Mars Sample Return, sviluppato insieme all’Agenzia Spaziale Europea (ESA), era considerato una delle missioni robotiche più complesse mai pianificate. Avrebbe permesso di raccogliere e riportare sulla Terra i campioni di atmosfera e rocce marziani raccolti dal rover Perseverance, per analizzarli in laboratorio.

Ora quei campioni non si sa che fine potrebbero fare. Perseverance era stato pensato proprio come primo elemento dei molti che componevano MSR. La NASA svilupperà una nuova missione per andare a prenderli, diversa da Mars Sample Return? Forse.

Secondo il documento presentato con il disegno di legge, sono stati stanziati 110 milioni di dollari per un nuovo programma chiamato Mars Future Missions. Questo programma sfrutterà le tecnologie pensate per MSR e continuerà a svilupparne altre utili per future missioni su Marte e sulla Luna. Tra queste, radar, spettrometri, sistemi di atterraggio e tecnologie per missioni robotiche o umane. Il testo specifica che questi strumenti saranno fondamentali per le missioni scientifiche del prossimo decennio, senza specificare altro al riguardo.

I campioni di Perseverance restano su Marte

Il rover Perseverance, attivo su Marte dal 2021, ha già raccolto dozzine di campioni di roccia e suolo, sigillandoli in piccoli tubi metallici. Alcuni di essi sono già stati lasciati in un’area di deposito chiamata Three Forks, pensata proprio per agevolare il recupero.
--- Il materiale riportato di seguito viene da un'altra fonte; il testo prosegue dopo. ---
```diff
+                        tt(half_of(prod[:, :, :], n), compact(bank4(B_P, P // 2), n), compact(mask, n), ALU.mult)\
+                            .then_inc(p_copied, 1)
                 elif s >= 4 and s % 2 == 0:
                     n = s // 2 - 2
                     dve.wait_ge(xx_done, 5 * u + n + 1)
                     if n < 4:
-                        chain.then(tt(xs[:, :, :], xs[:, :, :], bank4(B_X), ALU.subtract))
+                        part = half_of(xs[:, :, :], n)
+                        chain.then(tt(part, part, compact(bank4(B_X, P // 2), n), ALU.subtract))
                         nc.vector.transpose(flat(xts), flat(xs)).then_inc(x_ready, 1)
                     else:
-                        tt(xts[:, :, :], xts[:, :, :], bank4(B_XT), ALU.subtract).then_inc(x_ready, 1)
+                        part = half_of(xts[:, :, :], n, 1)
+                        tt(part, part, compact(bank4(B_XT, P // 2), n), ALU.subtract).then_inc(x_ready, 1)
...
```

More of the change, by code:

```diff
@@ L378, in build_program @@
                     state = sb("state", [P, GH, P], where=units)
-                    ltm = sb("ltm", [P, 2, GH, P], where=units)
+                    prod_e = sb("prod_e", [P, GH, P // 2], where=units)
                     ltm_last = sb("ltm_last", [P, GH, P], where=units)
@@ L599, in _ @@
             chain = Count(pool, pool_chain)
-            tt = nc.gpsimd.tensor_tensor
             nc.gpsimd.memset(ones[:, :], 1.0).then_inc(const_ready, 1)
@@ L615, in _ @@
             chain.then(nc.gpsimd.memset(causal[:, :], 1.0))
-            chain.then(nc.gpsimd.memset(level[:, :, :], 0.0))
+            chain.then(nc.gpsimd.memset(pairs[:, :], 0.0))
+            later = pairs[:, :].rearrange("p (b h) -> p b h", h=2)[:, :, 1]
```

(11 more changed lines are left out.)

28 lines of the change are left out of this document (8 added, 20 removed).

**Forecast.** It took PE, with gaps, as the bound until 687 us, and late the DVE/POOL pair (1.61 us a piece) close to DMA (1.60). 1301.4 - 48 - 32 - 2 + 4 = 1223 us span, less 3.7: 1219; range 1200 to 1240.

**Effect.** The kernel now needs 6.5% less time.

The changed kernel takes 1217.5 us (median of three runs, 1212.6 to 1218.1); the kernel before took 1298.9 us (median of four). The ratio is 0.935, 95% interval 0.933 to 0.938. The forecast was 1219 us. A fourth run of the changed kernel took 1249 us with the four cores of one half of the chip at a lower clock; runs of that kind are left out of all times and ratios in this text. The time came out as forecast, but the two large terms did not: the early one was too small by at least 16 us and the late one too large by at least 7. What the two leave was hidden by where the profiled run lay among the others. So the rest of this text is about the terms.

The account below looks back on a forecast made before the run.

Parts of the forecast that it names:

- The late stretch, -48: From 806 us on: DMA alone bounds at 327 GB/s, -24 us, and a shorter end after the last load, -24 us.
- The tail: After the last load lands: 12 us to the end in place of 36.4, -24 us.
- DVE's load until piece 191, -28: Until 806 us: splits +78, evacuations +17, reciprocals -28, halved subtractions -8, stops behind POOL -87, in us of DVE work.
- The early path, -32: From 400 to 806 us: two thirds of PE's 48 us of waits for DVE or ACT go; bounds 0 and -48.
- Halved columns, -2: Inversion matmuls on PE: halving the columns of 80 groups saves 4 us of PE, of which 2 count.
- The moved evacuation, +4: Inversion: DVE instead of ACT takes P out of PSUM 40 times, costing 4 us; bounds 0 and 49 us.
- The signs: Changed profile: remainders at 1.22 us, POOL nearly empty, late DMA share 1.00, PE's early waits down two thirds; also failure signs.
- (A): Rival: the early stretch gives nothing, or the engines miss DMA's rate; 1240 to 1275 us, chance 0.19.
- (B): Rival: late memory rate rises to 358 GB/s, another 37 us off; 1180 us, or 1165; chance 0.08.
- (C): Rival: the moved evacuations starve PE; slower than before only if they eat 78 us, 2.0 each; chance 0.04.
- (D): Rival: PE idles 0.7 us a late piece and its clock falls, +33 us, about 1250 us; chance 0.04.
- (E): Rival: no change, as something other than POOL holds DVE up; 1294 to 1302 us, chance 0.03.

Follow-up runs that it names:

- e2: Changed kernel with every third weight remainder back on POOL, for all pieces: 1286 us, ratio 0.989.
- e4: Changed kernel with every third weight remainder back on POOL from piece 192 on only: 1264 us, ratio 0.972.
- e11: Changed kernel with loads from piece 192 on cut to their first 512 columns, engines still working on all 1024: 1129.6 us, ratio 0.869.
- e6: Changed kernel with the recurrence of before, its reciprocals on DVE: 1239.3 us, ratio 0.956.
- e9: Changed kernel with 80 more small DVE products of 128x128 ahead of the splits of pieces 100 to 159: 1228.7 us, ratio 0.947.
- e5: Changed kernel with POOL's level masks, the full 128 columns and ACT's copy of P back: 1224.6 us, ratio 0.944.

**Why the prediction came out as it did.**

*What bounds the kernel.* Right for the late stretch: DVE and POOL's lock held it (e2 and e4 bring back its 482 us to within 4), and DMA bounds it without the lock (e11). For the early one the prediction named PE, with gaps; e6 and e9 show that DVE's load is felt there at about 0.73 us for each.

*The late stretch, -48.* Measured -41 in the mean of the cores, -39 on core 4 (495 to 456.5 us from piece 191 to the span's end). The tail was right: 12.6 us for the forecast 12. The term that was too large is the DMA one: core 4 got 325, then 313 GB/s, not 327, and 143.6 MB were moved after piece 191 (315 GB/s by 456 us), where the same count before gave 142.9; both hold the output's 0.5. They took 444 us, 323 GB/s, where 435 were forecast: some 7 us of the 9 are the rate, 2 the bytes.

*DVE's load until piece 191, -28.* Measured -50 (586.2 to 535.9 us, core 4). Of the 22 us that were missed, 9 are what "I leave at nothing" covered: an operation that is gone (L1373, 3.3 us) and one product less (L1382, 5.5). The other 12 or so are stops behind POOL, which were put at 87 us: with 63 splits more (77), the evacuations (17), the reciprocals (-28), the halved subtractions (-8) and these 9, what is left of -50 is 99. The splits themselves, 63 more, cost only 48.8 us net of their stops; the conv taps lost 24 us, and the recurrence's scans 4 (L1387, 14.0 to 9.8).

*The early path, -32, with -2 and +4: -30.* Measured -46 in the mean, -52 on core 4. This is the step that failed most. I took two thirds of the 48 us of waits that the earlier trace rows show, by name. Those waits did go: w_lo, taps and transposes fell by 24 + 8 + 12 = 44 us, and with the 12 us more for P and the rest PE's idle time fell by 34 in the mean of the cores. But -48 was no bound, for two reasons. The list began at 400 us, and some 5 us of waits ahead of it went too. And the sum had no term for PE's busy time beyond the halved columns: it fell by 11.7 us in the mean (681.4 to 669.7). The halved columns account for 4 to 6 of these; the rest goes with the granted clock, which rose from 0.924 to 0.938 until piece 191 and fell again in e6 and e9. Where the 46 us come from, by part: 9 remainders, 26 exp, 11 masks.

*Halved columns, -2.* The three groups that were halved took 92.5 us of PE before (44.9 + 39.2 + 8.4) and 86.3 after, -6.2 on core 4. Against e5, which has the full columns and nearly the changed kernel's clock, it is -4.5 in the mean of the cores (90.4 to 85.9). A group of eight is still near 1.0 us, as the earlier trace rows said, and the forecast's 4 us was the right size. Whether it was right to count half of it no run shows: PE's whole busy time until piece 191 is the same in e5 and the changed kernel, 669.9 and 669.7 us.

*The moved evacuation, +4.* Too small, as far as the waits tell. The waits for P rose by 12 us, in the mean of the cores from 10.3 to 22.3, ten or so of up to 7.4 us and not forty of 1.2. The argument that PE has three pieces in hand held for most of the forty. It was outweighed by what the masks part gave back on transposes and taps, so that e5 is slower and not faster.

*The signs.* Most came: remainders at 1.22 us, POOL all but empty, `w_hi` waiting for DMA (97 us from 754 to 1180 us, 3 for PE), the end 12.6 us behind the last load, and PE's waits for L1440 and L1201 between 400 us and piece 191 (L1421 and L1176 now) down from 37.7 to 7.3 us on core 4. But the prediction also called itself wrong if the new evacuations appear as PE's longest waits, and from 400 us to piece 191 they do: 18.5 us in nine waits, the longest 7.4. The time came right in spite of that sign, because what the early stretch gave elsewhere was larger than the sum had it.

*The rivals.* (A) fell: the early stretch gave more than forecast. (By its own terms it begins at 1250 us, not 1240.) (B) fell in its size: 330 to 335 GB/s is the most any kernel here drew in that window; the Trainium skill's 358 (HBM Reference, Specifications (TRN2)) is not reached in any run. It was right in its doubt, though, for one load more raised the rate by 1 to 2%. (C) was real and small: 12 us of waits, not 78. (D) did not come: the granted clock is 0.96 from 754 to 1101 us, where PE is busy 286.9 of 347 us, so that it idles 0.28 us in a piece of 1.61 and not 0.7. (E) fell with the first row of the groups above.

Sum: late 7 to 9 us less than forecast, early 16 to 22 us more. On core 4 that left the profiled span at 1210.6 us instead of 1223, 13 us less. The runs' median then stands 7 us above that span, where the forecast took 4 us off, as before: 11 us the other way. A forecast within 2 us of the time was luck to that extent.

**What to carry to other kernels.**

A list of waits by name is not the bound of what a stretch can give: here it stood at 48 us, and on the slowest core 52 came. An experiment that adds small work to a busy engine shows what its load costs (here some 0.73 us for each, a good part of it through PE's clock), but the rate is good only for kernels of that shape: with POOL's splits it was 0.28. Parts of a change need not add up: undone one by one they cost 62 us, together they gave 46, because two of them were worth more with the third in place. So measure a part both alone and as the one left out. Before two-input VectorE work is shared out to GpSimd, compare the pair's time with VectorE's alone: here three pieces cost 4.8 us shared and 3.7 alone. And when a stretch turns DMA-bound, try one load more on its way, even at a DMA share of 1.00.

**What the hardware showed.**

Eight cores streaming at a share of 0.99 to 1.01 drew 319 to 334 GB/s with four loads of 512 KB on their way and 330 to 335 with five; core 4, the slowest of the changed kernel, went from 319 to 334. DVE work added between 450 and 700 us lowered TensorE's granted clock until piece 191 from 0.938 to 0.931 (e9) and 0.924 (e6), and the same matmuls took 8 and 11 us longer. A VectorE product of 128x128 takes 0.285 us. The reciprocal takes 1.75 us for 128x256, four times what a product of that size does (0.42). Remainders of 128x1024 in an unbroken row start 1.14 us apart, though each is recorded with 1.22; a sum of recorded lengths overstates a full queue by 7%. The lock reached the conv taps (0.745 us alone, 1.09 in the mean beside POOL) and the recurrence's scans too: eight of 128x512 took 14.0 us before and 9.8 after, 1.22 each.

Un selfie del rover Perseverance con alcuni campioni nel deposito Three Forks su Marte a gennaio 2023. Credits: NASA/JPL
Un selfie del rover Perseverance con alcuni campioni nel deposito Three Forks su Marte a gennaio 2023. Credits: NASA/JPL

L’obiettivo era portare quei campioni sulla Terra grazie a una complessa serie di missioni che includevano un lander per recuperarli, un piccolo razzo per lanciarli in orbita e un veicolo spaziale fornito dall’ESA, l’Earth Return Orbiter (ERO), per riportarli indietro.
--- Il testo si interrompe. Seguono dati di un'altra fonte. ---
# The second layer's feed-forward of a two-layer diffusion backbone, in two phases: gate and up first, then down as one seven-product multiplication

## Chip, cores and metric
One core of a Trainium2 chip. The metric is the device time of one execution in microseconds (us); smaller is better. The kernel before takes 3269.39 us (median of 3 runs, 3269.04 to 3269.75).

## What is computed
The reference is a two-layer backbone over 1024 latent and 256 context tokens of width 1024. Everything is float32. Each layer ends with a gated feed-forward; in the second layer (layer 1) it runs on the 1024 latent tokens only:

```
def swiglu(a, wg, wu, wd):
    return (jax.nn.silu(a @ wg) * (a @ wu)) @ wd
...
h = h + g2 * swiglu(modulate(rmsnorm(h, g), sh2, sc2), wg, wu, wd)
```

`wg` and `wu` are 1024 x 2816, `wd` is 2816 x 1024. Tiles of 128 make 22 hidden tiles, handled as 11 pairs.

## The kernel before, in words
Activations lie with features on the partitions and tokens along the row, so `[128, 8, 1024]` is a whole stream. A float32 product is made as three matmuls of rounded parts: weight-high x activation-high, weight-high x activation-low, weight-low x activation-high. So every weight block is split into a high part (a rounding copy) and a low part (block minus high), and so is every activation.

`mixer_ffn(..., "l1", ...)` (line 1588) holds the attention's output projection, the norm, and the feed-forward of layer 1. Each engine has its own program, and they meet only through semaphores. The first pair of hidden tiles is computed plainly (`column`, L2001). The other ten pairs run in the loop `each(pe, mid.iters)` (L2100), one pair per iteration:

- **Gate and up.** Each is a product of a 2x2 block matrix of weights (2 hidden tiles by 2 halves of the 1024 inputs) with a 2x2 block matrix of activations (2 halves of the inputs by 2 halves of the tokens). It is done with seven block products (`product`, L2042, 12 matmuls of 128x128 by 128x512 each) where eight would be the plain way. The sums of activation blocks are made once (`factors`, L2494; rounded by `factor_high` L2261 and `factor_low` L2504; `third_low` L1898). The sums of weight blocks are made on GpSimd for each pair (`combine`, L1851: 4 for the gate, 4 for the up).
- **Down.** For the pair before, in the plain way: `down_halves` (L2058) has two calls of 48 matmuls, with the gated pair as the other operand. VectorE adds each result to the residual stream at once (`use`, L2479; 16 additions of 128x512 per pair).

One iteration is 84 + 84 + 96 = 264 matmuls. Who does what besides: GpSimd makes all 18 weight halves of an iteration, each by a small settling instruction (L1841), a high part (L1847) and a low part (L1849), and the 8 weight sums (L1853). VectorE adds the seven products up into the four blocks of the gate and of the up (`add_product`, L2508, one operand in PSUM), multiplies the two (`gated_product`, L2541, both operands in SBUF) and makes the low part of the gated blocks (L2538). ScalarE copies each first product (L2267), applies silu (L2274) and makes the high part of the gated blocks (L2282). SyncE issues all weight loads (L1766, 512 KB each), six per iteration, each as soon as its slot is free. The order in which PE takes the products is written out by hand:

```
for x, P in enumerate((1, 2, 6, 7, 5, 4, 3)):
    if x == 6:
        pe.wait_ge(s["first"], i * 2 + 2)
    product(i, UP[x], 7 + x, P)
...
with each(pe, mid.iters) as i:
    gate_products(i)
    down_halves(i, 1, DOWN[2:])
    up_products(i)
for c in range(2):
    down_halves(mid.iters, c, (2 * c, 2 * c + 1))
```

Ora però, quei campioni restano sul Pianeta Rosso senza un piano preciso per il rientro. Per molti ricercatori questa è una perdita scientifica molto importante: alcune delle rocce raccolte da Perseverance potrebbero potenzialmente contenere tracce di vita microbica del passato. Analizzarle sulla Terra resta l’unico modo per verificarlo con certezza.
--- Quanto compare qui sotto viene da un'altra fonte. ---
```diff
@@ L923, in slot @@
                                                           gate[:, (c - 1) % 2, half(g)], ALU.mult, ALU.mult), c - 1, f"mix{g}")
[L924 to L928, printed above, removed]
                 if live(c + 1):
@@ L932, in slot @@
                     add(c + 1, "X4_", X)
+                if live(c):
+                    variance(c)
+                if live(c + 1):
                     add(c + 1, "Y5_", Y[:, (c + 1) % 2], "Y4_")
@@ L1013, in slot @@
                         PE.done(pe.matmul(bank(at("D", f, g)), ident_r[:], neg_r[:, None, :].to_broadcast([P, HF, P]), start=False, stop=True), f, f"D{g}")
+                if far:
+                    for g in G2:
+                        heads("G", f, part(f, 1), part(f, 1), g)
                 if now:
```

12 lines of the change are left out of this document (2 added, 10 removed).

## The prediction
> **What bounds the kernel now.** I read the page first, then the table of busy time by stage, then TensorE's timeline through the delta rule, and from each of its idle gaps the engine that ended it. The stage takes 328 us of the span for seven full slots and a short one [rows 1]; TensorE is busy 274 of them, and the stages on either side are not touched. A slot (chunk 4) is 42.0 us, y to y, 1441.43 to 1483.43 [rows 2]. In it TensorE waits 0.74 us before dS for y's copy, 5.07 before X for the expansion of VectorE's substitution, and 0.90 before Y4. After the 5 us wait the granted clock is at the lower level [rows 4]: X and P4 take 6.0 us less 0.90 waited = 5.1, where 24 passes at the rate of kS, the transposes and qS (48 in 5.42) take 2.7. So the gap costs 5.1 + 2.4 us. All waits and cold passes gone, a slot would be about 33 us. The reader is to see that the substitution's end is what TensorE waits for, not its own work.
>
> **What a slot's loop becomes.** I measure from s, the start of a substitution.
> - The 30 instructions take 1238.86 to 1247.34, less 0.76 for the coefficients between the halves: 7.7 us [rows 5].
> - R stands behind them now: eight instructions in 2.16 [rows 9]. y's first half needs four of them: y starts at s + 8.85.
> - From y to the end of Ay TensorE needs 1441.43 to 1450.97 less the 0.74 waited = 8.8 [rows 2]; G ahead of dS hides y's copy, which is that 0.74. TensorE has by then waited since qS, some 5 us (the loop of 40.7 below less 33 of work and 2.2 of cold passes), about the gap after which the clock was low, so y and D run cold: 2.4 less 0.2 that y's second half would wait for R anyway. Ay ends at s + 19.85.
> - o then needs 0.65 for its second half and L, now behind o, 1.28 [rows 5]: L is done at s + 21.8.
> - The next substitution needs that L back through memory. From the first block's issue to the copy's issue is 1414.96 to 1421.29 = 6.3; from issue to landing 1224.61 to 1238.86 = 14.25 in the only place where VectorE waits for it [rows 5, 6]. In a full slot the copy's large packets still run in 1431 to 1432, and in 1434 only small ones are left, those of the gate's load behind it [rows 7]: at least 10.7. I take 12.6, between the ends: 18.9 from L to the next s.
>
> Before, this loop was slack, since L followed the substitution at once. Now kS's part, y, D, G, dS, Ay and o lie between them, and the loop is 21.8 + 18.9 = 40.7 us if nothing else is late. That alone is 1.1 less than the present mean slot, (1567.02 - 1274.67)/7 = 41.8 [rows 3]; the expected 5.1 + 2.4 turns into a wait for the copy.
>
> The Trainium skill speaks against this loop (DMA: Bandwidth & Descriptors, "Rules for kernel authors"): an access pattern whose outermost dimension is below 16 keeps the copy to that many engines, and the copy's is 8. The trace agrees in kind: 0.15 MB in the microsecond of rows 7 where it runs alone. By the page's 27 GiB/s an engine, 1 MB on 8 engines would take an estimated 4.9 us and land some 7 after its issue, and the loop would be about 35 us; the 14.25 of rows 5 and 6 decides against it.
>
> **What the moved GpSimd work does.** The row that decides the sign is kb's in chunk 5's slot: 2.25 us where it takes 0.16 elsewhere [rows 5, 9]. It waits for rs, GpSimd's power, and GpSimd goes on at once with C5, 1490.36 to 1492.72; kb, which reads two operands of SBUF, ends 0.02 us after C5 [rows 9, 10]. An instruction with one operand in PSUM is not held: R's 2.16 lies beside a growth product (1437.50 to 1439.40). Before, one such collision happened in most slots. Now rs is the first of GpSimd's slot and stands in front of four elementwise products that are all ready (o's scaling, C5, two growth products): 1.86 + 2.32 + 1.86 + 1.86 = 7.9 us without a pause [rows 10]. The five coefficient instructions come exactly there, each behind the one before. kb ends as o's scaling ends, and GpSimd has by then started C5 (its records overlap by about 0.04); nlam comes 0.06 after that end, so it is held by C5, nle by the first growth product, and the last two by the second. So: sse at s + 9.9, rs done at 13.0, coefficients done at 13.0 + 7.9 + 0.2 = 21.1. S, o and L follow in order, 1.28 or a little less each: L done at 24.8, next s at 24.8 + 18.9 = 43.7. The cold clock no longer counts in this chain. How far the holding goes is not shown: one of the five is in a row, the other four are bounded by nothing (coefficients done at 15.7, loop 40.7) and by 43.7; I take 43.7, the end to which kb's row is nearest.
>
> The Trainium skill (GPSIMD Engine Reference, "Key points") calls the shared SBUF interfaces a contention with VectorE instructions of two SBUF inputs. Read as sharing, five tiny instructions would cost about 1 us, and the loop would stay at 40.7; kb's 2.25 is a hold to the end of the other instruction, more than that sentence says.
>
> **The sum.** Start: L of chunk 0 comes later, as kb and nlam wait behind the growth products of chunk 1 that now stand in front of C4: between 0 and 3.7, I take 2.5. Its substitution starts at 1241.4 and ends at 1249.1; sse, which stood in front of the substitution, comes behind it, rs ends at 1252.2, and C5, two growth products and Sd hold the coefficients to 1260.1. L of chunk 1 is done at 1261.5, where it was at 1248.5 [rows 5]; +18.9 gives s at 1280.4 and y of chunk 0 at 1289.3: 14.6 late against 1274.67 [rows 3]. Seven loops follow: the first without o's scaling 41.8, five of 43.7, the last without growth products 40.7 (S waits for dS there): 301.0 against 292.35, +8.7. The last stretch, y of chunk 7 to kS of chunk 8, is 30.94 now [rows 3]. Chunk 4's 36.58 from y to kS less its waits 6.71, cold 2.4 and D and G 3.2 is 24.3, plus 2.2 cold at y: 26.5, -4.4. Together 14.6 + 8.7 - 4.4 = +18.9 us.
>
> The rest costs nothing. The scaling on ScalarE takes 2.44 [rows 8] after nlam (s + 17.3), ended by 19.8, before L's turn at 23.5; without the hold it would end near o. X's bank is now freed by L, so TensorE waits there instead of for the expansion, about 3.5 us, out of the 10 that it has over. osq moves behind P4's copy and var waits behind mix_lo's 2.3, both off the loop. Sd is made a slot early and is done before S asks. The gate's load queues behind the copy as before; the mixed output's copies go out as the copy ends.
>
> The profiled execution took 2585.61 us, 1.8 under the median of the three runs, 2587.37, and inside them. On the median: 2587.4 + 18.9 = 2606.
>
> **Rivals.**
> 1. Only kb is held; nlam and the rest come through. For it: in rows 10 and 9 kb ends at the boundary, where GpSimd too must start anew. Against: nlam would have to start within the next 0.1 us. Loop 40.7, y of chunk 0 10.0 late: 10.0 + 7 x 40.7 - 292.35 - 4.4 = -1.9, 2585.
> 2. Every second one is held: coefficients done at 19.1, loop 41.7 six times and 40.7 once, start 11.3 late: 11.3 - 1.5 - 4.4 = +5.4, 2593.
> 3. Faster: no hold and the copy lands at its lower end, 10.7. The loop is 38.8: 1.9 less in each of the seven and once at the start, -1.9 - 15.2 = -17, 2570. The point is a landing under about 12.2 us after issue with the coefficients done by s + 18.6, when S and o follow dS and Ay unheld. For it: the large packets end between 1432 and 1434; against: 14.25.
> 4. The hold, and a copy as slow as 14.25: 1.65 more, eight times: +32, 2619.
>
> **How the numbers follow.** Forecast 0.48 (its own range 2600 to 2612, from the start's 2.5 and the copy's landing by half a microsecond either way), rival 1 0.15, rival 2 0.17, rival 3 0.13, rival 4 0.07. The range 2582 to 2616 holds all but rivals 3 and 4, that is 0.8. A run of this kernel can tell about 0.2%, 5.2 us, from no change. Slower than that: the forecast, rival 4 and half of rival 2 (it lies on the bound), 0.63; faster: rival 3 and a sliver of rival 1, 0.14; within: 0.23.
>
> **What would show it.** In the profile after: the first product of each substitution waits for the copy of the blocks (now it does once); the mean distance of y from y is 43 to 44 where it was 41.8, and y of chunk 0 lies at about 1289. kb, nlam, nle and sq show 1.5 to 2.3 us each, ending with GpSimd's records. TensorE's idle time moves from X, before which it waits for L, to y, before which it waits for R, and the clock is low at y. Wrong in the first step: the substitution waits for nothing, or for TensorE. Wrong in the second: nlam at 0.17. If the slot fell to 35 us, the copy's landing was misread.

Il 10 settembre 2025, la NASA aveva tenuto una conferenza stampa durante la quale l’amministratore ad interim Sean Duffy aveva annunciato che uno dei campioni raccolti su Marte dal rover Perseverance contiene gli indizi più forti finora di una possibile presenza di antica vita microbica sul Pianeta Rosso. Si tratta di un campione raccolto a luglio 2024 in una regione chiamata Bright Angel, una formazione sedimentaria ricca di fango solidificato, ferro ossidato, fosforo, zolfo e molecole organiche. In quell’occasione, Duffy aveva rimarcato l’importanza di portare quel campione sulla Terra, per un’analisi precisa.

Tuttavia, il costo complessivo previsto del programma, che aveva superato gli 11 miliardi di dollari nel 2024 dopo una serie di revisioni nell’architettura e di ritardi, è stato uno dei principali motivi dello stop. All’inizio del 2025 la NASA aveva annunciato di aver rivisto il progetto e di star valutando delle soluzioni alternative, ma anche le opzioni proposte, tra cui una molto interessante di Rocket Lab, non sono riuscite a ottenere l’approvazione.

La proposta per il recupero dei campioni marziani di Rocket Lab. Credits: Rocket Lab
La proposta per il recupero dei campioni marziani di Rocket Lab. Credits: Rocket Lab

Un futuro ancora possibile?

La probabile cancellazione di Mars Sample Return non implica per forza la fine definitiva del progetto NASA di riportare campioni marziani sulla Terra. I fondi destinati al programma Mars Future Missions serviranno anche a preservare il lavoro fatto fino ad oggi e a non disperdere le competenze sviluppate. Il Congresso ha chiesto inoltre a NASA di coordinare meglio le divisioni scientifica e di esplorazione, per usare queste tecnologie anche in vista delle future missioni con equipaggio.

Nel frattempo, l’Agenzia Spaziale Europea, che aveva già costruito l’Earth Return Orbiter, ha deciso durante il Consiglio Ministeriale a novembre 2025 di utilizzare la sonda per una missione scientifica autonoma, con nuovi obbiettivi scientifici.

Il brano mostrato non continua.